Orang percaya juga disebut sebagai umat “yang beribadah oleh Roh Allah” (ayat 3b). Dalam tulisan Paulus kata “beribadah” (latreuō) hanya muncul beberapa kali, dan hampir seluruhnya berhubungan dengan hati (Rm. 1:9 “yang kulayani dengan segenap hatiku”; 2Tim. 1:3 “yang kulayani dengan hati nurani yang murni”). Penambahan frasa “oleh Roh Allah” semakin memberi dukungan bahwa Paulus sedang mengontraskan antara ibadah yang hanya dari luar (diajarkan oleh guru-guru palsu dari Yudaisme) dengan ibadah yang sejati di dalam hati (dimungkinkan oleh karya Roh Kudus). Sebagaimana sunat yang sejati terjadi di dalam hati, demikian pula dengan ibadah yang sejati. Dua-duanya merupakan karya Roh Kudus melalui Injil Yesus Kristus.
Ide tentang “bermegah dalam Kristus Yesus” (ayat 3c) di sini sengaja dimunculkan sebagai kritikan terhadap kemegahan para pengajar sesat pada usaha mereka sendiri. Tindakan “bermegah” (kauchaomai) sendiri bersifat netral, tergantung pada apa yang dimegahkan. Konsep tentang anugerah bukan perendahan terhadap manusia. Sebaliknya, anugerah memberi landasan yang kokoh bagi kehormatan dan kebanggaan yang sesungguhnya. Arti hidup ditentukan terutama oleh apa yang Allah lakukan bagi kita, bukan sebaliknya.
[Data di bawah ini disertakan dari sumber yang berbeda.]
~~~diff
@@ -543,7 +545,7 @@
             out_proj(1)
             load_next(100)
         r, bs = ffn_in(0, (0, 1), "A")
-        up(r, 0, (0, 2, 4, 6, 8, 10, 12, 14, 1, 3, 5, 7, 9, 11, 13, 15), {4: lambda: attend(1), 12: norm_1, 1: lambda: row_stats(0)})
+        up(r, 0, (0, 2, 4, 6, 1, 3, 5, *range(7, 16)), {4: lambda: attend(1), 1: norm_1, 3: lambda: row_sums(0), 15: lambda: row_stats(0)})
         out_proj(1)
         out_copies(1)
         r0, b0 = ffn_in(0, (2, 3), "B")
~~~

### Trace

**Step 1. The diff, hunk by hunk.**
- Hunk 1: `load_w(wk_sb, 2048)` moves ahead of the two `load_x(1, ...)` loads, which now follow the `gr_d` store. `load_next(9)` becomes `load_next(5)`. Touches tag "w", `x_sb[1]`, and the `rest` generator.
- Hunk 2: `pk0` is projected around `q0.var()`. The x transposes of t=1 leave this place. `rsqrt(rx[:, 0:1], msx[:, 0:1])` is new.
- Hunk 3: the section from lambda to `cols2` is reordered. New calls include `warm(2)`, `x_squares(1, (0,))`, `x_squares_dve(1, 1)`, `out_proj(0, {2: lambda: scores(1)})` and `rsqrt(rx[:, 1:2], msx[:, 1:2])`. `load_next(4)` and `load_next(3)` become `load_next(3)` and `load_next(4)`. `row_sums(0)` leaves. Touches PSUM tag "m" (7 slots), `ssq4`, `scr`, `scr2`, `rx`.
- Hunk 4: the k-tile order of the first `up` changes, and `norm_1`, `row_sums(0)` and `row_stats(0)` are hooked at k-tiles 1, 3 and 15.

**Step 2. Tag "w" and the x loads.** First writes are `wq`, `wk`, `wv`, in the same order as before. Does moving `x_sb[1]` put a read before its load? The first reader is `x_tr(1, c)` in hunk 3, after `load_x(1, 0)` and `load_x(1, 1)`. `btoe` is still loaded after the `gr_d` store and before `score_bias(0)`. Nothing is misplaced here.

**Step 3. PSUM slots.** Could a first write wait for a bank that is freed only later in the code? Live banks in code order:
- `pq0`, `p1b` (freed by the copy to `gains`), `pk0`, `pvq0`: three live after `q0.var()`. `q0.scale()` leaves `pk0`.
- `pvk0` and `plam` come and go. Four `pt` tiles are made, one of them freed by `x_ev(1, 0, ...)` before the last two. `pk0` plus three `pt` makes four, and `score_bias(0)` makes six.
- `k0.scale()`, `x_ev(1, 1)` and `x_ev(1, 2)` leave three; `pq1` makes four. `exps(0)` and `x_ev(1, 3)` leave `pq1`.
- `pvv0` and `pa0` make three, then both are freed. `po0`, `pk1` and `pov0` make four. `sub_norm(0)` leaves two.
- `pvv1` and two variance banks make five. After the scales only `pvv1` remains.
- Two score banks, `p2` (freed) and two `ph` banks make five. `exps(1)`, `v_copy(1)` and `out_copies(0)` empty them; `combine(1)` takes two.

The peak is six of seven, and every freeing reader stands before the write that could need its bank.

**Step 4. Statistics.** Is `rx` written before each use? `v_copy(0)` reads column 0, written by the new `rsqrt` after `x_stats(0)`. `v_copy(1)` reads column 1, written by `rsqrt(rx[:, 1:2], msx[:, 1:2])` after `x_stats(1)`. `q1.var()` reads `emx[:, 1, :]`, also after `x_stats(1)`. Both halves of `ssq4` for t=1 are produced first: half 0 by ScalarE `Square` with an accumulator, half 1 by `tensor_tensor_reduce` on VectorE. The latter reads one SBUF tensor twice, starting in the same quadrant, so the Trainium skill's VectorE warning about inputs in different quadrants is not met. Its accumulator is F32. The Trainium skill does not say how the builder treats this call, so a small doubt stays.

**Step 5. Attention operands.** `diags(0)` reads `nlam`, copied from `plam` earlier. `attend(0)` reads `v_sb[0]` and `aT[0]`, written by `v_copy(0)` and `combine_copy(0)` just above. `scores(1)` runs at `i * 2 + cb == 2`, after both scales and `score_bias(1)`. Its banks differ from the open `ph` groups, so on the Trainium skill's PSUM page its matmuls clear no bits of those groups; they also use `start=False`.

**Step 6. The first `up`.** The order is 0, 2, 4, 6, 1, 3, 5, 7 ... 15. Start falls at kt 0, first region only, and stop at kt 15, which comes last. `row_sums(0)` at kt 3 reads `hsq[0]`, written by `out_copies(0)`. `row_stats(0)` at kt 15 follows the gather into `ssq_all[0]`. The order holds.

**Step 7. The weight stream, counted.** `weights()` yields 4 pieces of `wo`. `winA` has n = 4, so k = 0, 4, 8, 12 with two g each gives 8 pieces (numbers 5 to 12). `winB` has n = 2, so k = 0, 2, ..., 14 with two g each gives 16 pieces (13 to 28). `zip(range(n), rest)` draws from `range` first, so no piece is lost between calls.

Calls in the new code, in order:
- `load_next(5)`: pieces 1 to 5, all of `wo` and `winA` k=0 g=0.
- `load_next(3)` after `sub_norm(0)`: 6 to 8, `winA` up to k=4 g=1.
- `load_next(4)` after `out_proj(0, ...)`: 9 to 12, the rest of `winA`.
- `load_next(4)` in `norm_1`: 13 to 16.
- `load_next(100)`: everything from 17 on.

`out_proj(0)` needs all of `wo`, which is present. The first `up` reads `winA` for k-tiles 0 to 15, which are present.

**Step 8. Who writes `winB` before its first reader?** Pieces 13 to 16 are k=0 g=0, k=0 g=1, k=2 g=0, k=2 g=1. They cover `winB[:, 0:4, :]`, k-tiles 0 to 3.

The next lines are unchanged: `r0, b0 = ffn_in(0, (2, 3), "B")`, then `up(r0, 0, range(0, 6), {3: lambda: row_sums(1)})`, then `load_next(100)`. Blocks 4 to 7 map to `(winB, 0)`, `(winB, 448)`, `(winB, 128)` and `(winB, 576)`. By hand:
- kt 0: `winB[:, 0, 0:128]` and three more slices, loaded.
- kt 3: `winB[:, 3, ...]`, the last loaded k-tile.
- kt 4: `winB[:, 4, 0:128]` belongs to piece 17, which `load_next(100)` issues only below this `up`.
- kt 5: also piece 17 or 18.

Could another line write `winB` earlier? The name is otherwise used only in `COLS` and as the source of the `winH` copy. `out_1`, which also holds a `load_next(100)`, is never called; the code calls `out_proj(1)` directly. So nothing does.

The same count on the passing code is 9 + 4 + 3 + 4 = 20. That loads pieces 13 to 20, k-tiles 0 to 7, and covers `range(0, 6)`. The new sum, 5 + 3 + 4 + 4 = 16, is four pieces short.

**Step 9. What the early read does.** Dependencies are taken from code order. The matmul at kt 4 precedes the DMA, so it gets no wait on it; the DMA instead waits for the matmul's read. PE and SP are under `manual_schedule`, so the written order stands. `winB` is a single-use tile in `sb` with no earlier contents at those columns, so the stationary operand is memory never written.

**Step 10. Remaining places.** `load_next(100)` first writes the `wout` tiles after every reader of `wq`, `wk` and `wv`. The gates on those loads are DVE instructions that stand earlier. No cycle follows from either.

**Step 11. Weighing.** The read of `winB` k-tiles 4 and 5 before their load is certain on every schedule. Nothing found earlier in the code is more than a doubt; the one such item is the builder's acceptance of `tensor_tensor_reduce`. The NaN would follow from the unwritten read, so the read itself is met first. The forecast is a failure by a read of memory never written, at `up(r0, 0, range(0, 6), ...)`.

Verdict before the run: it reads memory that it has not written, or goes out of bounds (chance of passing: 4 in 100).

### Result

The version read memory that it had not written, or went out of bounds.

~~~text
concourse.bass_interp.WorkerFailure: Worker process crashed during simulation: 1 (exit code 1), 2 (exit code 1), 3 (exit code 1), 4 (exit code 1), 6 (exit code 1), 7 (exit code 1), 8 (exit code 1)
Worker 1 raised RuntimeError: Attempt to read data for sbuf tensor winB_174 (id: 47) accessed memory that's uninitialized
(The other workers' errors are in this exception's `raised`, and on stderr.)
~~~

Jika kita sudah memiliki Allah sebagai dasar kemegahan, kita tidak akan menaruh kepercayaan pada hal-hal lahiriah (ayat 3d). Secara hurufiah, “hal-hal yang hurufiah” berarti “daging” (sarx). Jika Allah melihat ke dalam hati, untuk apa kita menyombongkan daging? Jika yang penting adalah karya Allah dalam hati kita, untuk apa kita membanggakan karya kedagingan kita kepada-Nya? Soli Deo Gloria.